Quest’ultima è vantaggiosa dal punto di vista degli ingombri, rende possibile la realizzazione di travasi ampi e ben raccordati e consente una agevole installazione di pacchi lamellari molto grandi. Chiaramente però non si sposa con una ammissione a disco rotante, come ha potuto constatare a sue spese la Yamaha tra il 1982 e il 1983.
In quanto alle lamelle, risultano vantaggiose in termini di campo di utilizzazione e di gestione della erogazione e della risposta, cose importanti in motori molto potenti e con un carattere che non di rado si rivela piuttosto “scorbutico”.

L’Aprilia 250 bicilindrica con ammissione a disco rotante ha conquistato dieci mondiali, dei quali uno col marchio Gilera. Al termine dell’evoluzione pare che il suo motore sia arrivato ad erogare circa 100 CV (la potenza specifica ha quindi raggiunto i 400 CV/litro). Questo è un esemplare del 2007
L’Aprilia 250 bicilindrica con ammissione a disco rotante ha conquistato dieci mondiali, dei quali uno col marchio Gilera. Al termine dell’evoluzione pare che il suo motore sia arrivato ad erogare circa 100 CV (la potenza specifica ha quindi raggiunto i 400 CV/litro). Questo è un esemplare del 2007

Nella 250 le cose sono andate diversamente. Nella prima metà degli anni Settanta il mondiale è sempre stato vinto da bicilindriche con ammissione controllata dal pistone, Yamaha prima e Harley-Davidson (costruite a Varese) poi.
Nel 1978 è iniziato il dominio delle Kawasaki KLR a disco rotante con cilindri in tandem (lo stesso sistema di ammissione era stato impiegato sulla Morbidelli vincitrice nel 1977); in questa classe hanno conquistato quattro mondiali consecutivi.
In seguito si è assistito al ritorno delle Yamaha con ammissione regolata dal pistone (vincitrici dal 1982 al 1984).
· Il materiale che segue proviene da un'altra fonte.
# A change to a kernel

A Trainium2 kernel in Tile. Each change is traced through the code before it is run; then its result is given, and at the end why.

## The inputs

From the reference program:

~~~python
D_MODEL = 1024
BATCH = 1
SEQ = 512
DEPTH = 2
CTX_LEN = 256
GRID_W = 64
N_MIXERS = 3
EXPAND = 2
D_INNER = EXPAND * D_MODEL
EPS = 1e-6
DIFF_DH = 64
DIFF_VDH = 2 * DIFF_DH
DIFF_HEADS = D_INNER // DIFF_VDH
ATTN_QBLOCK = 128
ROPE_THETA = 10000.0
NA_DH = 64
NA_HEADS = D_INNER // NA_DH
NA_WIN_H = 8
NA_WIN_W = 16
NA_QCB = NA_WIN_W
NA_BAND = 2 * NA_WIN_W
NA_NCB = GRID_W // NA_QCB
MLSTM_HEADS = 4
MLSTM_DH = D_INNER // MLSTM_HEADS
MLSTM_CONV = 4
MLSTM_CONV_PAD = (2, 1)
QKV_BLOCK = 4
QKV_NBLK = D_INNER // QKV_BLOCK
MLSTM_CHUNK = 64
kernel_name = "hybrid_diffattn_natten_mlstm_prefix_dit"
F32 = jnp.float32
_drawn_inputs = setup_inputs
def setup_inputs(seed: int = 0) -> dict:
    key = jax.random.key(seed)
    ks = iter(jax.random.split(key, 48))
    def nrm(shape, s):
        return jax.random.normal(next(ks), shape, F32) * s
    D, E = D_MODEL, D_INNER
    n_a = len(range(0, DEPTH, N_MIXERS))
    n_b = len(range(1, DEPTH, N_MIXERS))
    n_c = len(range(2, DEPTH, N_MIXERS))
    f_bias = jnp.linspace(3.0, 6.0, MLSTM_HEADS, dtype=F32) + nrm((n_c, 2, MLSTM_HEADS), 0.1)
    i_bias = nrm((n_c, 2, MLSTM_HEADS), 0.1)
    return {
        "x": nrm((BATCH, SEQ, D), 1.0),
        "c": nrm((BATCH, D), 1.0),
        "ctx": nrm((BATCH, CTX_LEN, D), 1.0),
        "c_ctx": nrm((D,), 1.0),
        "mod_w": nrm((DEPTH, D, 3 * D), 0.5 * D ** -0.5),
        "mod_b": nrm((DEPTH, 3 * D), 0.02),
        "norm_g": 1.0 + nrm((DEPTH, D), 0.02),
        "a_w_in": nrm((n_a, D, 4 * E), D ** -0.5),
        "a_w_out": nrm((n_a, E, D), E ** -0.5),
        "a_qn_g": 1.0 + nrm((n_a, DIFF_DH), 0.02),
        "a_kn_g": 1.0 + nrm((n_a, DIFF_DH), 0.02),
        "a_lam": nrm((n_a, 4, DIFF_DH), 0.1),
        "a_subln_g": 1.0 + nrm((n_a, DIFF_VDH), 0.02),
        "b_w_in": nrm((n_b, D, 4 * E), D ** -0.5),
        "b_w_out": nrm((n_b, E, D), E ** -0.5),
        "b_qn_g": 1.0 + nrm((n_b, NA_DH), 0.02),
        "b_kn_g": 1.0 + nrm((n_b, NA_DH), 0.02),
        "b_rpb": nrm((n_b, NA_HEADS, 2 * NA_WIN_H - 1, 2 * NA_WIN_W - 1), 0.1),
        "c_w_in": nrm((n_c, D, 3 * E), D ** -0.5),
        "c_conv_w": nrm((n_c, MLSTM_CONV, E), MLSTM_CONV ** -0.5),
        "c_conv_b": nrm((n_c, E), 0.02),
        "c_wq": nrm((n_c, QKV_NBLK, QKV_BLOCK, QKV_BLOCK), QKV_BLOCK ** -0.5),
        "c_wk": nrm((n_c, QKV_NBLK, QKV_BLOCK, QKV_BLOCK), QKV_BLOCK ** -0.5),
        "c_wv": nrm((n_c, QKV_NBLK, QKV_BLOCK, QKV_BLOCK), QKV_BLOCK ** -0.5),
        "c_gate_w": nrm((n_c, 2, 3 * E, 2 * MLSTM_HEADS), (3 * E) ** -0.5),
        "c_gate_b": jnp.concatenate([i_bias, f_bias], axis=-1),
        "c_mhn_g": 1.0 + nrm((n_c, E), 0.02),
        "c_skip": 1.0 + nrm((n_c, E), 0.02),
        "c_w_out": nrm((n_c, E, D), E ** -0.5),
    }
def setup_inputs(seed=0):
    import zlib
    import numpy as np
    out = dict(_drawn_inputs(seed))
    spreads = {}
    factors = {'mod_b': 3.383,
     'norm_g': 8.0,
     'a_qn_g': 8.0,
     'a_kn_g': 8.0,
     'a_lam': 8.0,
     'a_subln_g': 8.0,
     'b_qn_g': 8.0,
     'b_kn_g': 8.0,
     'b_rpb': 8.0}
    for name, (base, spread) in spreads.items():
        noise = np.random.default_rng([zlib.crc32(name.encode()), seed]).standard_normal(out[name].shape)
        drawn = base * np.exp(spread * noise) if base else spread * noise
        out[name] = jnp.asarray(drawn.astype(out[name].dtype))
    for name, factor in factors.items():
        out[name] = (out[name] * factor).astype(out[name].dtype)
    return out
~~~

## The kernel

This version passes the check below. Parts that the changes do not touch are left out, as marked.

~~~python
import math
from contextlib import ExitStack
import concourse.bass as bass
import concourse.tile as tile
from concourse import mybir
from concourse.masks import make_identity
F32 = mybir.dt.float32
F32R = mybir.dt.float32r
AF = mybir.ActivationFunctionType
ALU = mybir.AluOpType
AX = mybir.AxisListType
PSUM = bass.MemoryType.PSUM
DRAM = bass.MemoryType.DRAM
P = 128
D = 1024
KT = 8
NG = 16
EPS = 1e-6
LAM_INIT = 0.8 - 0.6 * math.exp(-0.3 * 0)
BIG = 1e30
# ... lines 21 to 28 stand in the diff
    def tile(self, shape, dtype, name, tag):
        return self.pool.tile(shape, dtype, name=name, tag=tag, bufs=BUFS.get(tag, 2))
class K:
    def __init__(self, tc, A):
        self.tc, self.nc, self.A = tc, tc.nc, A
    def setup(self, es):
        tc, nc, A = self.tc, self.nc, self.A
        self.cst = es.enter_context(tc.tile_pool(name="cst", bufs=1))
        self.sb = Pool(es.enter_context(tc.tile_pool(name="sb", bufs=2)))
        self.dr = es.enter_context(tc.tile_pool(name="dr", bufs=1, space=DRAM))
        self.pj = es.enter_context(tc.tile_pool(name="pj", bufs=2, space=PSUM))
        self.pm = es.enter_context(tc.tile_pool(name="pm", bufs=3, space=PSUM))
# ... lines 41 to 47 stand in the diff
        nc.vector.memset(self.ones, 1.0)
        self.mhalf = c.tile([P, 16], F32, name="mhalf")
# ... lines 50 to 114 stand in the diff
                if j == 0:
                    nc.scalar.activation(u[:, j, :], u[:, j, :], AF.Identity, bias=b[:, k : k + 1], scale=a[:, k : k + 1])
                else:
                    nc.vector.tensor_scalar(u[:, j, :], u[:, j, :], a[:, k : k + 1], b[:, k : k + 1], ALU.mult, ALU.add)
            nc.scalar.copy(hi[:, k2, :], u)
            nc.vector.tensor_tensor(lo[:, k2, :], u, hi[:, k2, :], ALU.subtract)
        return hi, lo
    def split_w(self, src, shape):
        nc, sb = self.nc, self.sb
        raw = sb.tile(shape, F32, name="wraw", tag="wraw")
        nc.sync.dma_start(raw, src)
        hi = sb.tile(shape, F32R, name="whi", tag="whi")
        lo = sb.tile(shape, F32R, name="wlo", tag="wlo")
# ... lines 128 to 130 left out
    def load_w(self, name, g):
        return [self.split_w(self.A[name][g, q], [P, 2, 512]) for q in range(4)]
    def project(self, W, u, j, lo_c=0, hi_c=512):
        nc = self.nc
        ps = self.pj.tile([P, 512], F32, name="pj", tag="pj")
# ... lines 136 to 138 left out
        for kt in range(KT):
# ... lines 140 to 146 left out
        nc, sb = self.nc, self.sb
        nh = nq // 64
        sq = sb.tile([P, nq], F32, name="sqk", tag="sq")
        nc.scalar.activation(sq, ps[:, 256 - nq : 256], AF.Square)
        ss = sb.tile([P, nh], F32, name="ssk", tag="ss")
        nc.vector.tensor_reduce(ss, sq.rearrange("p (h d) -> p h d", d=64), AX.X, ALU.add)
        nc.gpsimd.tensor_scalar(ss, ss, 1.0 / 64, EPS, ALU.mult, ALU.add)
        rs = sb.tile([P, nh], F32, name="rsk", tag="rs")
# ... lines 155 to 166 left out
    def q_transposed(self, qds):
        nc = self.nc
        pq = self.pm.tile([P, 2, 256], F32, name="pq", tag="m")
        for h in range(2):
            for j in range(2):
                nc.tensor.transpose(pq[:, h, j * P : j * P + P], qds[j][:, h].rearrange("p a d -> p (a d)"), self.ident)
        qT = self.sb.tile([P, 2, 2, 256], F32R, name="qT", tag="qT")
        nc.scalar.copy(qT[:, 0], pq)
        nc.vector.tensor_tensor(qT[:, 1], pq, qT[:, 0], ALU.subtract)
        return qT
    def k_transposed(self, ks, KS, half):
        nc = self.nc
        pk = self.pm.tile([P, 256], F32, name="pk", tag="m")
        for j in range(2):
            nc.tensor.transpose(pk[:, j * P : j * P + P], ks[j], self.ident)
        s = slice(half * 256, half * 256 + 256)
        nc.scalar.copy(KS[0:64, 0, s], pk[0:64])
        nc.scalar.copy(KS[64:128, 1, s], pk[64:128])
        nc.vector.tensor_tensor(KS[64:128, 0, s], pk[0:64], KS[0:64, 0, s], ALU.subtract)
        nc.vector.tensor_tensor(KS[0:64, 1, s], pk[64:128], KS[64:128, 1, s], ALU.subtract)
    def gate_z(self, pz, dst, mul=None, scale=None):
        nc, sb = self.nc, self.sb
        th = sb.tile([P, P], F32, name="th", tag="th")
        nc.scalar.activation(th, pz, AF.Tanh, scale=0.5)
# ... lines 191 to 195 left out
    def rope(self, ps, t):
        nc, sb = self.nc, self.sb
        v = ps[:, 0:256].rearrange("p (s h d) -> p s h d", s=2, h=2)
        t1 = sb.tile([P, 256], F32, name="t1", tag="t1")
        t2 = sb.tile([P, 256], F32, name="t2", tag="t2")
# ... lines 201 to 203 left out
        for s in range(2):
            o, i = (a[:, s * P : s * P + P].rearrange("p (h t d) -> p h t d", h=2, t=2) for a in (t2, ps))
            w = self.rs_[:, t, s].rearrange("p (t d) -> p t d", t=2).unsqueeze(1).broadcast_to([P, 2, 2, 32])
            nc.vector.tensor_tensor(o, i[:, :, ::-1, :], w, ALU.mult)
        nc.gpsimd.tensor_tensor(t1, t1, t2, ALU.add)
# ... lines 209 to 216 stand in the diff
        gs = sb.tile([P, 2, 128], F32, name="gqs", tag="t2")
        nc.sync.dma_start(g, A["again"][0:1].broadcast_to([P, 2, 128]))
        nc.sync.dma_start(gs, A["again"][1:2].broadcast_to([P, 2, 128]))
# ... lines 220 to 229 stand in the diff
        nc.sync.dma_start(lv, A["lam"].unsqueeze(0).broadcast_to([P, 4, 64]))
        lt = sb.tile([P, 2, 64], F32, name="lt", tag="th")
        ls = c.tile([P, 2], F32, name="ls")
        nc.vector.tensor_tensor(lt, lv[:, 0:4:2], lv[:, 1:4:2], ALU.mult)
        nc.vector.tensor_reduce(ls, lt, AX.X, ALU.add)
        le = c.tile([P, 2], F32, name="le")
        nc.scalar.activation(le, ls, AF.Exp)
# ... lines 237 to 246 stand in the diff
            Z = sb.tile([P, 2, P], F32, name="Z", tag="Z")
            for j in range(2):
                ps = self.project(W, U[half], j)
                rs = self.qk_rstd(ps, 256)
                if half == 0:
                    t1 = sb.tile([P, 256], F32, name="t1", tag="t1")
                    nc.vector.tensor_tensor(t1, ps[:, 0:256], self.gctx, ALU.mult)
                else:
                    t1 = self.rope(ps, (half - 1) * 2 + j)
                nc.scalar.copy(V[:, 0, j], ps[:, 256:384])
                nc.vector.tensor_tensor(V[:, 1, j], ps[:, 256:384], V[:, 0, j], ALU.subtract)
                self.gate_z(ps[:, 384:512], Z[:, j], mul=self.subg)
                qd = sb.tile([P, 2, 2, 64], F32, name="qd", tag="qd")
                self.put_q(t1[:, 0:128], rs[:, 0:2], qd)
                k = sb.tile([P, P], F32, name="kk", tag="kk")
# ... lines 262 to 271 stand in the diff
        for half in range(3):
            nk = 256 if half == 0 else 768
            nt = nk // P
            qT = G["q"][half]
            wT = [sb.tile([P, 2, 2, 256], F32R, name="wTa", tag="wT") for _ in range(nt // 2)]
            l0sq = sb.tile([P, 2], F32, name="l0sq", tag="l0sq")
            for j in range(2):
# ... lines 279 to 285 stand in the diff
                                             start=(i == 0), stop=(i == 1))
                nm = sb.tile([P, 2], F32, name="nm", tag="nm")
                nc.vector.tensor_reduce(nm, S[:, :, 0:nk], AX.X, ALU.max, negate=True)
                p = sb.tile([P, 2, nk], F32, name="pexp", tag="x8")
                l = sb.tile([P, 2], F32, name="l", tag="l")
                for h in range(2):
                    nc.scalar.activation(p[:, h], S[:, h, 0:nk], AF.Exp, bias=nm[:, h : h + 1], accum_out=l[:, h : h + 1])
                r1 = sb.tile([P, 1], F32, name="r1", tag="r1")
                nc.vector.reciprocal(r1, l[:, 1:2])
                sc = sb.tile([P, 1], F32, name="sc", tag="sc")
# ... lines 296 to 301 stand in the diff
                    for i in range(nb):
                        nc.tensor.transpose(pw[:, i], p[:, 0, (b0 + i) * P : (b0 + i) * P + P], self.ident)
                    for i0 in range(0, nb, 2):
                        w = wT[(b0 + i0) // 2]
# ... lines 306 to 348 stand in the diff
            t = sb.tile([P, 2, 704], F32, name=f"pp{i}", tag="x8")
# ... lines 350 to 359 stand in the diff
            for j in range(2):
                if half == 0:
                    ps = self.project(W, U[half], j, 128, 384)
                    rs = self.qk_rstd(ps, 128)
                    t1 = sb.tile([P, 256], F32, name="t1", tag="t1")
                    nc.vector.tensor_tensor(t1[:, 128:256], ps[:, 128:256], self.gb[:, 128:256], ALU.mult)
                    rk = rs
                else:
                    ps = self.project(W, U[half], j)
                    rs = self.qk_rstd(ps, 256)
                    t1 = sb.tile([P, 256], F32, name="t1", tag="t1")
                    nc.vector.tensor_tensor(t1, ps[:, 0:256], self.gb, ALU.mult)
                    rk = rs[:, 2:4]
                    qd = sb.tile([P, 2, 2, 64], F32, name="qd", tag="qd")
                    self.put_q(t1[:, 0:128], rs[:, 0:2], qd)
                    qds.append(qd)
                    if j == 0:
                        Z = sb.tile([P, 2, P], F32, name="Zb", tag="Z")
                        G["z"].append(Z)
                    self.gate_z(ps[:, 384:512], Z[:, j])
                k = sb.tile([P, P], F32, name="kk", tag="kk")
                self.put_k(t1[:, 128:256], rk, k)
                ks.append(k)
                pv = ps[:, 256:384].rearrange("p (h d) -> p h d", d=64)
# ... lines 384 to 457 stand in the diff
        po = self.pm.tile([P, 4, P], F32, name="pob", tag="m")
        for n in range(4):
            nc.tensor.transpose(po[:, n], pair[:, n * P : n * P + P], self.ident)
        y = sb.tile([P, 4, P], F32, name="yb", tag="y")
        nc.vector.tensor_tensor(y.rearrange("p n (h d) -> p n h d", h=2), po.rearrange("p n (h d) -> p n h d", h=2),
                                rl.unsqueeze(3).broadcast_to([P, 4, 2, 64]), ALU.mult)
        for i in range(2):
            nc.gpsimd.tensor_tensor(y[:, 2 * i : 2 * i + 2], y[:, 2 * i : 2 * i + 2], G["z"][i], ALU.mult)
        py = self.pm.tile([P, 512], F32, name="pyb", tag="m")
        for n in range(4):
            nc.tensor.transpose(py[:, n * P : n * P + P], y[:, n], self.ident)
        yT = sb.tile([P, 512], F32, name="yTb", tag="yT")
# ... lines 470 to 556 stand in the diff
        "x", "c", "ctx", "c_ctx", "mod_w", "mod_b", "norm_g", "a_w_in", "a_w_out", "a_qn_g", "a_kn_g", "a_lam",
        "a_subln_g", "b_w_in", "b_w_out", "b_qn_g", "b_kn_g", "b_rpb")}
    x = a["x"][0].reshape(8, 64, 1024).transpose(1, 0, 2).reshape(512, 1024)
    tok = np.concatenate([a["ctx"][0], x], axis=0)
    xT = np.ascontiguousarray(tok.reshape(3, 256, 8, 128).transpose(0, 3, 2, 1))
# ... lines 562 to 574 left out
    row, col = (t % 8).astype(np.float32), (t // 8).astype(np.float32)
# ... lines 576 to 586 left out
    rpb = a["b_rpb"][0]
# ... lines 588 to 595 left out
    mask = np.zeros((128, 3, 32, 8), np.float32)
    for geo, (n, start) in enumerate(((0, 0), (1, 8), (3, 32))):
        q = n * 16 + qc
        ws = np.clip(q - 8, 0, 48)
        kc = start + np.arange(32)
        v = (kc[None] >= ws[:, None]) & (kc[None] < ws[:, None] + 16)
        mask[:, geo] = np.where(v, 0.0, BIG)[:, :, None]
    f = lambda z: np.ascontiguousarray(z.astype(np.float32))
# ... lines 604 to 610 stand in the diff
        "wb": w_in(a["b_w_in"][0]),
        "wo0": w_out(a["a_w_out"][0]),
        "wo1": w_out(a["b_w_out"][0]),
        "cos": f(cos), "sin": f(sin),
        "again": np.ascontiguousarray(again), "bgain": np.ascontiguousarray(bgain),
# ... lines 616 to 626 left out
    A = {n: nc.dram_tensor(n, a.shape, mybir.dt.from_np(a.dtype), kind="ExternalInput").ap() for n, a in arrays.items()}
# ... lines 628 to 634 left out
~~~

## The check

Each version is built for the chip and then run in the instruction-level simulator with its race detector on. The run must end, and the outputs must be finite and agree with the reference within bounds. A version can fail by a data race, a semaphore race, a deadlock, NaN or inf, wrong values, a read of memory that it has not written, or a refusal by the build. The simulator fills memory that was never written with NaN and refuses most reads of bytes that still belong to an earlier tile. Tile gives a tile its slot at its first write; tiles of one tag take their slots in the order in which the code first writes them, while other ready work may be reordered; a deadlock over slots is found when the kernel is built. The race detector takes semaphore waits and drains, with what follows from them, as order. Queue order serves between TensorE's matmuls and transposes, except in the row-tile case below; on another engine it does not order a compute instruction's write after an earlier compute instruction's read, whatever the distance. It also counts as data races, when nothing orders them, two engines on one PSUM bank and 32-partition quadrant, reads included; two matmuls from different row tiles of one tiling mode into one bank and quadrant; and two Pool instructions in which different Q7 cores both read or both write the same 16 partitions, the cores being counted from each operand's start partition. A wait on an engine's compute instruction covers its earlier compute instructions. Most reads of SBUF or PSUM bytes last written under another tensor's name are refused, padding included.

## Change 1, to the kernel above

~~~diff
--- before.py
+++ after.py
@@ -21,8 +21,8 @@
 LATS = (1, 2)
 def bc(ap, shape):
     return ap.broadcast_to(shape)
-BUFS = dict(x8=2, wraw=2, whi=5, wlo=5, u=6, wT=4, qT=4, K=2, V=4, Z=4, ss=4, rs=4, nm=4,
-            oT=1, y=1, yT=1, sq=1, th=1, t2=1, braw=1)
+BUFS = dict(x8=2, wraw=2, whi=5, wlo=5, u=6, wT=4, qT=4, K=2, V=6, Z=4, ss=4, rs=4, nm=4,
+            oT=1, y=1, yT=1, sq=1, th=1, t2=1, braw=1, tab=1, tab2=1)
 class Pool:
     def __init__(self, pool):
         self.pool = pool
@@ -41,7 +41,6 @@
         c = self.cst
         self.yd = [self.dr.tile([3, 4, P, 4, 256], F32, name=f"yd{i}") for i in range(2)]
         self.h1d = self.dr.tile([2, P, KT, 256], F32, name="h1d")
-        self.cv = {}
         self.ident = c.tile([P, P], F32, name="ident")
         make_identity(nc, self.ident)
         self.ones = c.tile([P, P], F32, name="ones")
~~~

La rivoluzione si è avuta nel 1985 con il successo della nuova Honda NSR 250 con due cilindri a V e ammissione lamellare (in pratica il motore era quello della 500 V4 tagliato a metà). Da allora fino ai primi anni Novanta la scena è stata dominata dai motori con questo tipi di ammissione e con questa architettura (in quanto a vincere il titolo, Honda e Yamaha si alternavano).

Nel 1994 ha vinto l’Aprilia con ammissione a disco rotante e da allora il mondiale è diventato una faccenda a due tra lei e la Honda.
Negli ultimi anni di esistenza della classe 250 le moto venete a disco rotante si sono imposte nove volte e le rivali a lamelle sei.